Lines holding the word "factors": how many does the material below have? Answer with nothing but the number.

====

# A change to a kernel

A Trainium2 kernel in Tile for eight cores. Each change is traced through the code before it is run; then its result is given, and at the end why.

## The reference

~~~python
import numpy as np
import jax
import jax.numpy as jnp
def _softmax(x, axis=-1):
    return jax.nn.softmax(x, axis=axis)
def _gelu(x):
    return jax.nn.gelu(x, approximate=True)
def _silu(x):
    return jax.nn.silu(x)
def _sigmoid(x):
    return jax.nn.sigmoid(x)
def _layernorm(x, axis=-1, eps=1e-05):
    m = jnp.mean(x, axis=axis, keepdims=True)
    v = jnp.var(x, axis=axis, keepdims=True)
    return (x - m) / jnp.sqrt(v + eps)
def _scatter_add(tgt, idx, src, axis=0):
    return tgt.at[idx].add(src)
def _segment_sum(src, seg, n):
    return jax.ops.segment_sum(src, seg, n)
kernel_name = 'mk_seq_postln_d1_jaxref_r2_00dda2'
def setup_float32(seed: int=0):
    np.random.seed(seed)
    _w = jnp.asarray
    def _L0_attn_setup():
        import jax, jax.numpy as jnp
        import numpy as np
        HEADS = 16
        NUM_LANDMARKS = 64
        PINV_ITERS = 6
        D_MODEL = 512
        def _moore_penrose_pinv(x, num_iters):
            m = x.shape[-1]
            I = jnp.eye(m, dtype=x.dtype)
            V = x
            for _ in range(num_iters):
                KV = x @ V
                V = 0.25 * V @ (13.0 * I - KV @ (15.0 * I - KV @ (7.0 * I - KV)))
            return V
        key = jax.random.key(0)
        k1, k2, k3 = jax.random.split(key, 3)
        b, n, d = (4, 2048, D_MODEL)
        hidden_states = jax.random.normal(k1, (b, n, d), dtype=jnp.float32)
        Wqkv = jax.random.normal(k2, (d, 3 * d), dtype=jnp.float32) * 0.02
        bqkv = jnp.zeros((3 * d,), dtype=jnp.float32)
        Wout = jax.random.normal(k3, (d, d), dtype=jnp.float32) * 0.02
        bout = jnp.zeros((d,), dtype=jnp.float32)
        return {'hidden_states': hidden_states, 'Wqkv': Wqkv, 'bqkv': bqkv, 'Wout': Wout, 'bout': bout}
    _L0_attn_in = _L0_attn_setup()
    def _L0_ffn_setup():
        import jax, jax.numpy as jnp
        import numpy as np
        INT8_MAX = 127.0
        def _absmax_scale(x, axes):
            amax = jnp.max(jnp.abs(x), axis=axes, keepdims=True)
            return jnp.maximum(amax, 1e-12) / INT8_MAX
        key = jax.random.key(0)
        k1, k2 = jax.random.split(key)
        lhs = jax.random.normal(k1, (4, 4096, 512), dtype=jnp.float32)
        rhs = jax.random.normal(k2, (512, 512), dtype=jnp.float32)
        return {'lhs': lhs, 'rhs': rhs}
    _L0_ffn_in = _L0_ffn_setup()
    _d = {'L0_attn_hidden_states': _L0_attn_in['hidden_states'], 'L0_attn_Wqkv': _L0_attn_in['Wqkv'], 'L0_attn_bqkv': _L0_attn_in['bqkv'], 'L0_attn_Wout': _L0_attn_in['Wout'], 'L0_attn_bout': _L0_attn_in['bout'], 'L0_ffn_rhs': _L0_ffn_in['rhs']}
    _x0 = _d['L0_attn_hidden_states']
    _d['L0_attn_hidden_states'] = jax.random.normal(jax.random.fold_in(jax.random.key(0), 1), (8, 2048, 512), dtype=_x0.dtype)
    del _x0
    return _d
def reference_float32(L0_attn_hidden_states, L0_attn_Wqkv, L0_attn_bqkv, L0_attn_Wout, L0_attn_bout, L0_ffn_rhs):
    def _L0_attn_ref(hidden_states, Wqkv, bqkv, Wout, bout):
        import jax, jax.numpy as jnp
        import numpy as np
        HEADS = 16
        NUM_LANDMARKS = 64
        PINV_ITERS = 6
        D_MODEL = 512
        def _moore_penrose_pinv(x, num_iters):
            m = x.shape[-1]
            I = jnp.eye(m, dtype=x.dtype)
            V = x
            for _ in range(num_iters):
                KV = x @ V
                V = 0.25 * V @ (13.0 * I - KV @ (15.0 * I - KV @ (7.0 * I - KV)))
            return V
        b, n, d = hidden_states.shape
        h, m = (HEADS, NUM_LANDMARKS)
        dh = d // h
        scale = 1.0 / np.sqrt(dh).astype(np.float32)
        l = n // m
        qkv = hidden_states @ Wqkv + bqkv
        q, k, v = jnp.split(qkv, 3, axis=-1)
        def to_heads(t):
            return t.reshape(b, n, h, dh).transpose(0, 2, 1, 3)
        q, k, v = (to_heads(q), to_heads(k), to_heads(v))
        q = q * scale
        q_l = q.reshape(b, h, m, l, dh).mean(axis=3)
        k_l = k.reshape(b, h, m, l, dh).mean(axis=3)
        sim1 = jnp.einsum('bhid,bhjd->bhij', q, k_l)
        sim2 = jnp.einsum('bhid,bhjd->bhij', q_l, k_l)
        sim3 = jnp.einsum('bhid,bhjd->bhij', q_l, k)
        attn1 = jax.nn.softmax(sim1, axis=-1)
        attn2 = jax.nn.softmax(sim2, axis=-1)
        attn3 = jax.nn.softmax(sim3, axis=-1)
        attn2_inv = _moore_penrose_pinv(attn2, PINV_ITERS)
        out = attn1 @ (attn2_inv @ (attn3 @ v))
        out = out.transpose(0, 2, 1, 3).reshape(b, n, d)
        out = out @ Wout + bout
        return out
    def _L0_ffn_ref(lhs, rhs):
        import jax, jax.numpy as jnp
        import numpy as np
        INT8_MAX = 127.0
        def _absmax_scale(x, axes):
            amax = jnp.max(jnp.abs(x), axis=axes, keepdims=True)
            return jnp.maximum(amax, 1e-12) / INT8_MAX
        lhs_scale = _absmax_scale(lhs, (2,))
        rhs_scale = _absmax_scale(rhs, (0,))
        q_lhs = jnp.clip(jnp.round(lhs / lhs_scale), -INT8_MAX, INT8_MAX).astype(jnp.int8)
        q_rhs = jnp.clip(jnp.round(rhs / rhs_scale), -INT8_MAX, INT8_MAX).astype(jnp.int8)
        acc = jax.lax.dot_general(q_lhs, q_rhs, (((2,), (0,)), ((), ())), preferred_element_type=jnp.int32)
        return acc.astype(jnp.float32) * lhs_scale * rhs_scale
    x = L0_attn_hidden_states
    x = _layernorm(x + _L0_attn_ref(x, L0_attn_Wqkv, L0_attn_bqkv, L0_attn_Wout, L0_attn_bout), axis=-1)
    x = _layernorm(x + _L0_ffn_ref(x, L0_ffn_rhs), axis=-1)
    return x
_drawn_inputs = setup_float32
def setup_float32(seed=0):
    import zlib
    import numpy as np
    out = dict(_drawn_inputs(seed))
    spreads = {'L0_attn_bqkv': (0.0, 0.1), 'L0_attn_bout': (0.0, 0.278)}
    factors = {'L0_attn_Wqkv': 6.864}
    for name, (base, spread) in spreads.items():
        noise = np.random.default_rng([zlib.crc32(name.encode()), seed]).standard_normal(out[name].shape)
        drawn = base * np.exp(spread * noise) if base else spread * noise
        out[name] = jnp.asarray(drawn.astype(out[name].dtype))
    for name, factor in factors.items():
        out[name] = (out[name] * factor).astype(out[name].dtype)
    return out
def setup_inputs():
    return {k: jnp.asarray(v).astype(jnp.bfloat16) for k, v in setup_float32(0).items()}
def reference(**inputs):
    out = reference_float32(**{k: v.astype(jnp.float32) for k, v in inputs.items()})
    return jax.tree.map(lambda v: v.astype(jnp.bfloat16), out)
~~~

====

Answer box:
2